07_predict_v3 generates daily predictions for all tickers using both models and writes to:
precursor.gold.predictions- per-model directional predictions with horizon (1d/21d)precursor.gold.agreement- combined signal (both UP / both DOWN / disagree)
Start the dashboard locally:
pip install -r requirements.txt
streamlit run Dashboard/app.pyThe dashboard connects to Databricks SQL and provides four pages:
- The Insider Trades - SEC Form 4 activity across the S&P 500
- Market Insights - Macro signals, sector predictability rankings, and backtested strategy performance
- Stock Explorer - Deep-dive into any S&P 500 stock (price history, features, model predictions)

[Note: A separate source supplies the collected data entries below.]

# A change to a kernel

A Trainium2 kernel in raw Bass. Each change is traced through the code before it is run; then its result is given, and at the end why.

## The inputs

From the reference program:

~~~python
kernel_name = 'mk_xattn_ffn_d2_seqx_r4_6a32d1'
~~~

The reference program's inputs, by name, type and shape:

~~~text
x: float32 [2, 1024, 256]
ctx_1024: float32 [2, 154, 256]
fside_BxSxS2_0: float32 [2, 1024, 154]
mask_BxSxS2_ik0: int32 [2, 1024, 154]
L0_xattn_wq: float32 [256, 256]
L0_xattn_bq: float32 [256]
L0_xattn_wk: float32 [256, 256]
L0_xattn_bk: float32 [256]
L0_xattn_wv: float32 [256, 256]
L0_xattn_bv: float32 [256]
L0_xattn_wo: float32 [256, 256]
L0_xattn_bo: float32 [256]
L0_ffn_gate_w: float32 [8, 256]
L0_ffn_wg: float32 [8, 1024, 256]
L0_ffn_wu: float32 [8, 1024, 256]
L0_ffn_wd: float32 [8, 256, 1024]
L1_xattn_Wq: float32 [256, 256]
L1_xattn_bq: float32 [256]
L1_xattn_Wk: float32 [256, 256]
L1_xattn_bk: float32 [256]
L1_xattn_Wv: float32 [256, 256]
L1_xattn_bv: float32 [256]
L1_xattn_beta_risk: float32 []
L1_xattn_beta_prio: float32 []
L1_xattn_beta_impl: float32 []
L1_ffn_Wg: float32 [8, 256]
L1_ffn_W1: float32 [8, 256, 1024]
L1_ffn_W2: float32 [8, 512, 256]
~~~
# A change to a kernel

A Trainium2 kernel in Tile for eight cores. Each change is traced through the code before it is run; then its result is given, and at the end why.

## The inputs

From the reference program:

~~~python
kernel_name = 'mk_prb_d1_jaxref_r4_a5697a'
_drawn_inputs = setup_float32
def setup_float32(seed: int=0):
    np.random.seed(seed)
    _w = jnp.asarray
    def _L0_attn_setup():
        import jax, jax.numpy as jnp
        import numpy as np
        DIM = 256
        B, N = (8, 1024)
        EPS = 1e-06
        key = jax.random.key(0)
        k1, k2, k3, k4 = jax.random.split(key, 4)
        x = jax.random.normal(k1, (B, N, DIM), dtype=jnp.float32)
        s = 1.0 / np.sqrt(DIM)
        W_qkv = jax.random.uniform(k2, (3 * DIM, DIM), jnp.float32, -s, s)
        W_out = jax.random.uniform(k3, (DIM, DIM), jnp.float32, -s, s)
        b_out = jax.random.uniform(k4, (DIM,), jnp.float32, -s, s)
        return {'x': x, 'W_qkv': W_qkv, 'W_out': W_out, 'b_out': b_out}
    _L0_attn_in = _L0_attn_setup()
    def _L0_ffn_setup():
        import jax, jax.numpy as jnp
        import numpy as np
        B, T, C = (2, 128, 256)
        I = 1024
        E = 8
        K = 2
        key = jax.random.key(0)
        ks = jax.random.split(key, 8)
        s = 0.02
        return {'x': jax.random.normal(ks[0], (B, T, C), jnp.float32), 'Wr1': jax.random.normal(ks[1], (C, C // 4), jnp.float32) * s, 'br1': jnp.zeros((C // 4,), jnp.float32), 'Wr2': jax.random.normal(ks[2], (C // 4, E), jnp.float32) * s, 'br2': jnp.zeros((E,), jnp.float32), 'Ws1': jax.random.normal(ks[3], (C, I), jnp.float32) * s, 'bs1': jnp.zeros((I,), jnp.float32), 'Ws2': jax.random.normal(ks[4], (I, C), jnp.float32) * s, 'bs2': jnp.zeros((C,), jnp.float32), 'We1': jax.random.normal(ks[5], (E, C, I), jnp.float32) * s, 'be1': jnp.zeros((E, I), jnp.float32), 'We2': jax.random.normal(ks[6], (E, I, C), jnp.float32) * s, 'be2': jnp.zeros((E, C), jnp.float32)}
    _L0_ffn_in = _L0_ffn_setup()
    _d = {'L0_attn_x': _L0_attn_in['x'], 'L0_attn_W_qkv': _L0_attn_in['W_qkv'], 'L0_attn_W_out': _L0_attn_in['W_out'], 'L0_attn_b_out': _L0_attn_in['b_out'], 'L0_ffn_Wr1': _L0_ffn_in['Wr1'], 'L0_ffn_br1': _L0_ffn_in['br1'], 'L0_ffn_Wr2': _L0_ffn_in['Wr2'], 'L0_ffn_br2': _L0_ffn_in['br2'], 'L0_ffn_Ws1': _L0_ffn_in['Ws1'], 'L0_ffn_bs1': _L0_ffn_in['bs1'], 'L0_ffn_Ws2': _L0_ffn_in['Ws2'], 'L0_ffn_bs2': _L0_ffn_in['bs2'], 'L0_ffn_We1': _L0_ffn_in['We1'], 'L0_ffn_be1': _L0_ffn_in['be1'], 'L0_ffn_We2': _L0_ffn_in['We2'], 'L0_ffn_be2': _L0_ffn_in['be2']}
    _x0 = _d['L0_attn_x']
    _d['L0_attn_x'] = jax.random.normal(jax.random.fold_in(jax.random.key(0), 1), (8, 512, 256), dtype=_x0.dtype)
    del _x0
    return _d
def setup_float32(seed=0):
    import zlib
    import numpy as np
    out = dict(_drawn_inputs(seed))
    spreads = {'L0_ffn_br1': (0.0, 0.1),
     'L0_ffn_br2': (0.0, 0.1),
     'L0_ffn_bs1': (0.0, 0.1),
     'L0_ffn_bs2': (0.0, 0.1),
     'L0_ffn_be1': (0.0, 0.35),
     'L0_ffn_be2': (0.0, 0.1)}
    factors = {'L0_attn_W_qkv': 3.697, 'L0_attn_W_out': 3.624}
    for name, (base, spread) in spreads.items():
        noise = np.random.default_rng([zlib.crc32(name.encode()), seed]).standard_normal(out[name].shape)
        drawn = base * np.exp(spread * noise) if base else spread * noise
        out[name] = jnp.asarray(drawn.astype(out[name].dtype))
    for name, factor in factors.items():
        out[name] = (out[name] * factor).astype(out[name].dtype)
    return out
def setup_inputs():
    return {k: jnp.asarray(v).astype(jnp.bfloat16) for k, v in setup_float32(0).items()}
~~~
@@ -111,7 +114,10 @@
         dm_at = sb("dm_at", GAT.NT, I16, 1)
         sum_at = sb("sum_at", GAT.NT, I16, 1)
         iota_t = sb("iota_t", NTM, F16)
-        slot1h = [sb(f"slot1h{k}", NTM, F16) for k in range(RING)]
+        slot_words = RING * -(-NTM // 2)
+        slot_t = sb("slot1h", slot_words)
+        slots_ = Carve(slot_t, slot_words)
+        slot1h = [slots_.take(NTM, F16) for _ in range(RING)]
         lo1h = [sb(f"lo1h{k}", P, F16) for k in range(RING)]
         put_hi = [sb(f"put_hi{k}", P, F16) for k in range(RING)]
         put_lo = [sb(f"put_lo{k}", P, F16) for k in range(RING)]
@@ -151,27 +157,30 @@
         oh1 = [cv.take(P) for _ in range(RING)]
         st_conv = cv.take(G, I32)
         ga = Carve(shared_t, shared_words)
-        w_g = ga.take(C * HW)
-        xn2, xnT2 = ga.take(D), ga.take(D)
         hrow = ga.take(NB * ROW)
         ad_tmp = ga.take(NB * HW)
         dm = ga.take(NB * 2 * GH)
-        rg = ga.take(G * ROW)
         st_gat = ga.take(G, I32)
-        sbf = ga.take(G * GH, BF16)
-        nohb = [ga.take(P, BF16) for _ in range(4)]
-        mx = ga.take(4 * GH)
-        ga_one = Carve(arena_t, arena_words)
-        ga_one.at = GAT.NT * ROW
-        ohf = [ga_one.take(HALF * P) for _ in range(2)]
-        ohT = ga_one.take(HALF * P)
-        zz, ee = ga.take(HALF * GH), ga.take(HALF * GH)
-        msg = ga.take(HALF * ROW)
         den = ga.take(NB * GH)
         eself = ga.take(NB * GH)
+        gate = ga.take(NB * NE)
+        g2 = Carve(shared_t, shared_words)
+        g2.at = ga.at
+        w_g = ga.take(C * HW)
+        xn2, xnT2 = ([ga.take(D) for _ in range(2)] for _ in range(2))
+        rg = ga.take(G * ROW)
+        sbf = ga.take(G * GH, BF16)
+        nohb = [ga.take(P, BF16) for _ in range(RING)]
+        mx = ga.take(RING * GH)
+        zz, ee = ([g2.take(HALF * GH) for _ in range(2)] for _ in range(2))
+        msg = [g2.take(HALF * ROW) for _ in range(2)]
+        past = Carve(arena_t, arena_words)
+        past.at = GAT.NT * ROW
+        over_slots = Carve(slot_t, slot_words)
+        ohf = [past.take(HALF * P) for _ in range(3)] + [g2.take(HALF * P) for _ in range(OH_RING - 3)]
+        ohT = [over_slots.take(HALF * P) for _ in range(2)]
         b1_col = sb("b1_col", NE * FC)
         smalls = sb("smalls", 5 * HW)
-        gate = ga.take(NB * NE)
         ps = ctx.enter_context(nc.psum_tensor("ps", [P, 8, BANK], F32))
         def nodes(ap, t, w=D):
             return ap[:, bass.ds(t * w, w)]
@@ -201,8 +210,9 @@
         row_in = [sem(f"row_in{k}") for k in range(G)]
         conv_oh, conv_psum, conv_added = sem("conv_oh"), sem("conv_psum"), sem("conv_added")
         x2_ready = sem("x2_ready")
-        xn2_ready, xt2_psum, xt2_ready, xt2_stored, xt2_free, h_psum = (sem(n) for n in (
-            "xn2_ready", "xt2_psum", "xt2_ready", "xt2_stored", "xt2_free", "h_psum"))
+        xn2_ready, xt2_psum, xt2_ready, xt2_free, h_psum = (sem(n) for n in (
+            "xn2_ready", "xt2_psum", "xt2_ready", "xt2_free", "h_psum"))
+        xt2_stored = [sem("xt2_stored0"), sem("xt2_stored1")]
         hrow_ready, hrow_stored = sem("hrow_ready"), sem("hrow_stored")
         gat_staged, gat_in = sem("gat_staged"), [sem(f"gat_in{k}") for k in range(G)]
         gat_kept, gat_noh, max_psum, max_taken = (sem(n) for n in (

- Today's Picks - Top-ranked stocks by model confidence, filterable by model and horizon
The model selector in the sidebar switches between XGBoost (21-day) and TFT (1-day) views.
plotly==5.19.0
databricks-sql-connector==3.0.1
pandas==2.0.3
numpy==1.26.4
Additional notebook-level dependencies (installed via %pip install within each notebook):
fredapi- FRED data extractionalpaca-py- Alpaca Markets APIxgboost,scikit-learn- baseline modelpytorch-forecasting,pytorch-lightning,torch- TFT modelmlflow- experiment trackingexchange-calendars,pandas-market-calendars- trading calendar
Note: All notebooks pin
numpy<2.0to maintain ABI compatibility with pandas compiled C extensions. Do not upgrade numpy without testing.
precursor/
├── bronze/
│ ├── universe # S&P 500 constituents + trading calendar
│ ├── alpaca_raw # Raw OHLCV data
│ ├── fred_raw # Raw macro indicators
│ ├── sec_raw # Raw Form 4 filings
│ ├── alpaca_clean # Cleaned price data
│ ├── fred_clean # Cleaned macro data
│ └── sec_clean # Cleaned insider trades
├── silver/
│ └── joined # Unified ticker/date table (~1.4M rows)
└── gold/
├── features # Engineered features + targets
├── predictions # Model predictions
├── backtest # Backtest results
├── findings # Analytical findings
└── agreement # Dual-model agreement signal
- Configure your Databricks workspace and Unity Catalog.
- Run extraction notebooks in order (see Extraction).
- Run transformation notebooks:
02_bronze→03_silver→04_gold. - Train models:
05_train. - Evaluate:
06_evaluate. - Generate predictions:
07_predict_v3. - Launch the dashboard:
streamlit run Dashboard/app.py.
After initial setup, steps 4–7 are designed to run on a daily schedule.